START MATERIALS PROVIDED

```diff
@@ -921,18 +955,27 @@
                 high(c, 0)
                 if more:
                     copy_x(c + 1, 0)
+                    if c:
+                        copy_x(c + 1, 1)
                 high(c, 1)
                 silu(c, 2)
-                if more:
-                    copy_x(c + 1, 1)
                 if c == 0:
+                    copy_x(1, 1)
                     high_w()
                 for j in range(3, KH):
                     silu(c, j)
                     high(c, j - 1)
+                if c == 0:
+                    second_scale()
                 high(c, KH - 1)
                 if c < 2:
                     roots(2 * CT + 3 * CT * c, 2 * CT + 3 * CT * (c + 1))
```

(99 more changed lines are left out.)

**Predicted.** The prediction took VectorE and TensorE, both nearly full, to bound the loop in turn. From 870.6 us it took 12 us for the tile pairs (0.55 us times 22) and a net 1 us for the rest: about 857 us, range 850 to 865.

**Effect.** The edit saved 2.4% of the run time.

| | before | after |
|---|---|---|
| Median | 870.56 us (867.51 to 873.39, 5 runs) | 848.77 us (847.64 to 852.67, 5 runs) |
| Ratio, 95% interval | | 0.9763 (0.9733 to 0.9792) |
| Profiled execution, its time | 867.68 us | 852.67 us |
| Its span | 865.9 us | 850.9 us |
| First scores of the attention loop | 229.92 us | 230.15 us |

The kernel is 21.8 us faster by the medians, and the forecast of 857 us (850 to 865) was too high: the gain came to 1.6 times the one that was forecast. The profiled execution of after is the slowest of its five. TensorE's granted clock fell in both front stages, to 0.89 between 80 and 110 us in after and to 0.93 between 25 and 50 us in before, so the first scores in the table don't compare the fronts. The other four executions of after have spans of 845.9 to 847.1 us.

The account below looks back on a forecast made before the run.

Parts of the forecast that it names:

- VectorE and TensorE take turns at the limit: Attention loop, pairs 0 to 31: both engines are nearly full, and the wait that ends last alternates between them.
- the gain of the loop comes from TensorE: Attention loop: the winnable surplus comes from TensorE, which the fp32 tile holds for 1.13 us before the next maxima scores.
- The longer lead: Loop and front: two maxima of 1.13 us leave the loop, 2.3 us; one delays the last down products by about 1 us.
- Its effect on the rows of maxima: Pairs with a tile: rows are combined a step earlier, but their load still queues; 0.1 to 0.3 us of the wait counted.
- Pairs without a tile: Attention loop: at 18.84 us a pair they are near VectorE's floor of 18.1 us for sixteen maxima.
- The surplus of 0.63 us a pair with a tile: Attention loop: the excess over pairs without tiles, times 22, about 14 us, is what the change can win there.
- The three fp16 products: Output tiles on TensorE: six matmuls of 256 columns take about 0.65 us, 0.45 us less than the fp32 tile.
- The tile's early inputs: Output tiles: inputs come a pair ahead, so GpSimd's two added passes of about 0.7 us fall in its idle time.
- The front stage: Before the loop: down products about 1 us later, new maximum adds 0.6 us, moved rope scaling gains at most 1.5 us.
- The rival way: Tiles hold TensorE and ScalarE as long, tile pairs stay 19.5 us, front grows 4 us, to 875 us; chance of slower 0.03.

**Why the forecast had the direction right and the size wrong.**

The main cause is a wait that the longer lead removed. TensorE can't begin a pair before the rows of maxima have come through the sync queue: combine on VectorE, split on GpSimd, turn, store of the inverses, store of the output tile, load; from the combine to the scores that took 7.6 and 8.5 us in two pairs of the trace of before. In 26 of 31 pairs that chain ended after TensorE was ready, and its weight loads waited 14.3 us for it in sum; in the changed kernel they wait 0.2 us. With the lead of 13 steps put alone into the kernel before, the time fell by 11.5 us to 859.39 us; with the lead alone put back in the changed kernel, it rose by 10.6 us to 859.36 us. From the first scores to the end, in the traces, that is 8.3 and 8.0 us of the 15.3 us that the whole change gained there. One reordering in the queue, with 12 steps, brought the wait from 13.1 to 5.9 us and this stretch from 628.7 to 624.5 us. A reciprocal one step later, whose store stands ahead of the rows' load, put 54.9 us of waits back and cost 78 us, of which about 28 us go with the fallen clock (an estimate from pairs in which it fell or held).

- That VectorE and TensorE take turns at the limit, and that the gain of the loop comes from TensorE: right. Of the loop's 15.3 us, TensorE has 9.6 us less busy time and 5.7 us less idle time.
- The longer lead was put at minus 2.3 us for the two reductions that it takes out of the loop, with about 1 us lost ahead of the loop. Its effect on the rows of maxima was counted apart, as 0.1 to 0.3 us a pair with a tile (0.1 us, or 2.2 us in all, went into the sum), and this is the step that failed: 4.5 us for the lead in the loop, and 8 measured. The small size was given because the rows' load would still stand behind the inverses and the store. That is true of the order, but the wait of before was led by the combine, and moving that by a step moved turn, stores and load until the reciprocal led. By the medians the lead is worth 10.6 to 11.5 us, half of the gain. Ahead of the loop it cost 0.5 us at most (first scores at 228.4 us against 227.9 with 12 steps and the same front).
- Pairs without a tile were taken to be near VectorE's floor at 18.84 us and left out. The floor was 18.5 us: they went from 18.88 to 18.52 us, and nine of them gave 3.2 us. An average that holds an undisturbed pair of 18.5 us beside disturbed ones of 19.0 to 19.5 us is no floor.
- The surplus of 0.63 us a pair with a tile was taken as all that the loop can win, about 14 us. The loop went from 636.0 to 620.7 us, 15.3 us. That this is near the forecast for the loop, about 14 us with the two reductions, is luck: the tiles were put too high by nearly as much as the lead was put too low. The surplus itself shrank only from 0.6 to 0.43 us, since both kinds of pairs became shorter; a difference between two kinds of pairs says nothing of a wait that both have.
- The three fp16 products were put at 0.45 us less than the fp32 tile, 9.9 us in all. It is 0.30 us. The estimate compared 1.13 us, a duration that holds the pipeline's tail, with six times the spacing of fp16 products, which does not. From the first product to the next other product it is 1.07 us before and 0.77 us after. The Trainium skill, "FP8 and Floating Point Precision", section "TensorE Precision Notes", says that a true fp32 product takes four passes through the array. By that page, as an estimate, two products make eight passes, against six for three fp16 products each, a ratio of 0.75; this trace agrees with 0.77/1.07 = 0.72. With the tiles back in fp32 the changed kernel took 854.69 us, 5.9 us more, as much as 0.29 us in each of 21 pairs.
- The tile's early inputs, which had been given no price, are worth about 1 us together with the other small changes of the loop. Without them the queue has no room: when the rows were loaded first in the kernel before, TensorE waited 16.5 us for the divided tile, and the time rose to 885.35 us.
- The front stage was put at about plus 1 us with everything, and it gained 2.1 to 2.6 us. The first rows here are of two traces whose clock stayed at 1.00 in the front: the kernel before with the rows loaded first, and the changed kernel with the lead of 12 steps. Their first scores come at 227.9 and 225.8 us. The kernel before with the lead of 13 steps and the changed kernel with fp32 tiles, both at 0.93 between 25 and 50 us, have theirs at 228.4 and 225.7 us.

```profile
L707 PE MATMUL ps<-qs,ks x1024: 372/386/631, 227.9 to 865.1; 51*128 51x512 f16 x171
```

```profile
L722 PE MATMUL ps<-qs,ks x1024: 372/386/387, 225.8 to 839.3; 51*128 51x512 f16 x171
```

END MATERIALS PROVIDED

:: PROBLEM REQUIREMENTS ::
The answer must consist of every line from the entries above that contains "last".

:: EXERCISE RESULT ::
- VectorE and TensorE take turns at the limit: Attention loop, pairs 0 to 31: both engines are nearly full, and the wait that ends last alternates between them.
- The longer lead: Loop and front: two maxima of 1.13 us leave the loop, 2.3 us; one delays the last down products by about 1 us.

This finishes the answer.